Blimey, no one’s ever said that before. I shall see Spotwood and Mole’s Young Fashion department in a whole new light now.

“I’d like it shorter though. And more A-line. More Biba.”

She gives me a look of total incomprehension.

“I’m not supposed to know about fashion yet,” I tell her. “But I look through
Petticoat
magazine when I get the chance. That’s where I find out about clothes. But I haven’t an earthly chance of being allowed them.”

“Nor me,” she says.

Aunt Ilse and me, both banned from reading
Petticoat
. I catch her eye and we both snort with laughter. Then she actually guffaws, really meaning it, not just being a good sport, the same as Gillian and me when we have hysterics at school.

“My darling Jacqueline, I hope you are permitted to read it before your youth is over. Otherwise you may be too ancient to enjoy your, what do you say, Beeber dresses, and will have to wear this stuff instead.” She screws up a handful of her cheap frock and laughs like a drain.

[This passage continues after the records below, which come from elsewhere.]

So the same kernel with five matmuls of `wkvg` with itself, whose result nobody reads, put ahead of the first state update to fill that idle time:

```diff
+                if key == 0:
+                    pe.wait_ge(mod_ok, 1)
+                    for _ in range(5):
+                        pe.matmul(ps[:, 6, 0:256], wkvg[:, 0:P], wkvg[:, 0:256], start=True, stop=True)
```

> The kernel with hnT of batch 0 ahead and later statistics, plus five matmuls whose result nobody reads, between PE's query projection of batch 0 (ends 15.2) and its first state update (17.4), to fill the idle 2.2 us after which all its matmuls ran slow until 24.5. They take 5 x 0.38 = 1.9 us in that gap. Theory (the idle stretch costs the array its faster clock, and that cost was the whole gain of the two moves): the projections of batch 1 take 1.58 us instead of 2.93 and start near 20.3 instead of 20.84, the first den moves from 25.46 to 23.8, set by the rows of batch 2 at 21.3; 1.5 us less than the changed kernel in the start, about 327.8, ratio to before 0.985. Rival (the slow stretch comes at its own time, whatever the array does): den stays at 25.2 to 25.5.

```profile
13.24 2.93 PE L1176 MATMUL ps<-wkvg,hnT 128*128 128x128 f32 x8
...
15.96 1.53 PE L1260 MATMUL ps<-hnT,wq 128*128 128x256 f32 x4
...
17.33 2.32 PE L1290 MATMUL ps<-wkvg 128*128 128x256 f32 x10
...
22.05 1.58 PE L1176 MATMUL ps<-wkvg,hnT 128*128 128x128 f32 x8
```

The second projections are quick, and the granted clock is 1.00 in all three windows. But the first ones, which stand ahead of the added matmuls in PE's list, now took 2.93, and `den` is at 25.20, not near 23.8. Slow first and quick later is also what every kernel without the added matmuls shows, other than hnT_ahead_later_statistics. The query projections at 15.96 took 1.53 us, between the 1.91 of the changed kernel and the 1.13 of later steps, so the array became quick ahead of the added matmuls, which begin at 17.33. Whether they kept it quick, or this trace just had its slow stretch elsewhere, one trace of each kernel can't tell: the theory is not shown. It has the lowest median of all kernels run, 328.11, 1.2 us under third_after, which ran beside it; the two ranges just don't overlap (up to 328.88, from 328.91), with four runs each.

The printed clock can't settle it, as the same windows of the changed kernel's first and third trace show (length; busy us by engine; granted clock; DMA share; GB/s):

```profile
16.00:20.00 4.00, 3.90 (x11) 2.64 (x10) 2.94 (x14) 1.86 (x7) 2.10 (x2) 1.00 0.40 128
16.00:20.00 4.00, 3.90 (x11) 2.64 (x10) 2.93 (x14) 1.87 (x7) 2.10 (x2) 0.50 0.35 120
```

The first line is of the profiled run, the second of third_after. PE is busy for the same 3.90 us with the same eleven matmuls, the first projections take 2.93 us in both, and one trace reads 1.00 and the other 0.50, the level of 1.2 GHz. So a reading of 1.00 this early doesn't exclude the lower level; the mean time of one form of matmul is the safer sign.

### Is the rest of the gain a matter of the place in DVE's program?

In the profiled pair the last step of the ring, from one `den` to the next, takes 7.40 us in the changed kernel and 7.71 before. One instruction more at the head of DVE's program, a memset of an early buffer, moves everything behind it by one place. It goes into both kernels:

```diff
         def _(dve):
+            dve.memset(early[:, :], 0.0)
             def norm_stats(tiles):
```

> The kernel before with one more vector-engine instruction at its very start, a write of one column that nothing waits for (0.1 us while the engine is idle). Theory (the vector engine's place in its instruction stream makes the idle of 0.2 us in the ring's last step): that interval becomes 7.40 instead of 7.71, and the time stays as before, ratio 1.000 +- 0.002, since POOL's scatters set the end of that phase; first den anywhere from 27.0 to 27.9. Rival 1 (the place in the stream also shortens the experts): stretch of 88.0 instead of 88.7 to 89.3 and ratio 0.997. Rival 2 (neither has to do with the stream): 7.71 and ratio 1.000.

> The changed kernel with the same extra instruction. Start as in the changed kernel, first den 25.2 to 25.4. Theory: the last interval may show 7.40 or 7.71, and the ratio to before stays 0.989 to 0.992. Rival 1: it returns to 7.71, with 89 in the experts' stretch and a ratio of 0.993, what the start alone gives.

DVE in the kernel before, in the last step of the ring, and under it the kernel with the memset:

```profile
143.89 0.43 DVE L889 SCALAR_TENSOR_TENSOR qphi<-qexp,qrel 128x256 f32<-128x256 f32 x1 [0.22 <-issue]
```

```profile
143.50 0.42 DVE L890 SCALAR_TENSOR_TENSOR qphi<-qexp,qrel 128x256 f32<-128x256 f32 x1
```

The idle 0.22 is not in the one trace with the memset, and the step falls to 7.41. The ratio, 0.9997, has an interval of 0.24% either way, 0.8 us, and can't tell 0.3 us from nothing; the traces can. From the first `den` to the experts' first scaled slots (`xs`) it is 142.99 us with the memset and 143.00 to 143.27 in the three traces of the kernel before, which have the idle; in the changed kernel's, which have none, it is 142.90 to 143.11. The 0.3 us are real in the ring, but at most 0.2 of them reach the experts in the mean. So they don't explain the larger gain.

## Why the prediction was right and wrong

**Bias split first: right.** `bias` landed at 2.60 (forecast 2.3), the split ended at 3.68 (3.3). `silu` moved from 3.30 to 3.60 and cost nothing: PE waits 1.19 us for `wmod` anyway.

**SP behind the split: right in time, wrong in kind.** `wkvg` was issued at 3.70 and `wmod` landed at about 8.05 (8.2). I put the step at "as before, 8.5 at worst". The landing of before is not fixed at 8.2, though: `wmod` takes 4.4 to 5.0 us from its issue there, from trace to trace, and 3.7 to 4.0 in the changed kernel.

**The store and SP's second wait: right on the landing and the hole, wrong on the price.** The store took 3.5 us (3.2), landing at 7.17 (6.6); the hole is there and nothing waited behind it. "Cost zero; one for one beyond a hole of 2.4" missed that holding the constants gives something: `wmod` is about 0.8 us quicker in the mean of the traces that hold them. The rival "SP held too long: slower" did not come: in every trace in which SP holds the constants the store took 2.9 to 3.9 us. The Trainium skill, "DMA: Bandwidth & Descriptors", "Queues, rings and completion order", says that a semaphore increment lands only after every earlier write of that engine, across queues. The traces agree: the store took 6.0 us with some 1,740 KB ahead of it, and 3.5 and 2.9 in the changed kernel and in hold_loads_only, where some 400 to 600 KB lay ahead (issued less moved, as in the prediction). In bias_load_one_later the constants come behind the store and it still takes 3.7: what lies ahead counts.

She is pigheadedly feminine, even though she has to work like a man in a man’s job. She must even wear trousers on the trams. She also knows how to unblock a drain. Life here is wedged in the past, but a planet from the future has crashed into it, a combination of the Dark Ages and
Lost in Space
.

After the food, Mum and I are taught the Lipsi.

Dance should be about moving in a way that suggests something more. Belly-dancers on television make me blush. And as for the Tango, what with those long strides up and down and the man flinging the woman backwards, then leaning over her, practically horizontal, you can’t slide a wafer between them. And, not as high-scoring on sex-appeal, I suppose, there’s the Mashed Potato.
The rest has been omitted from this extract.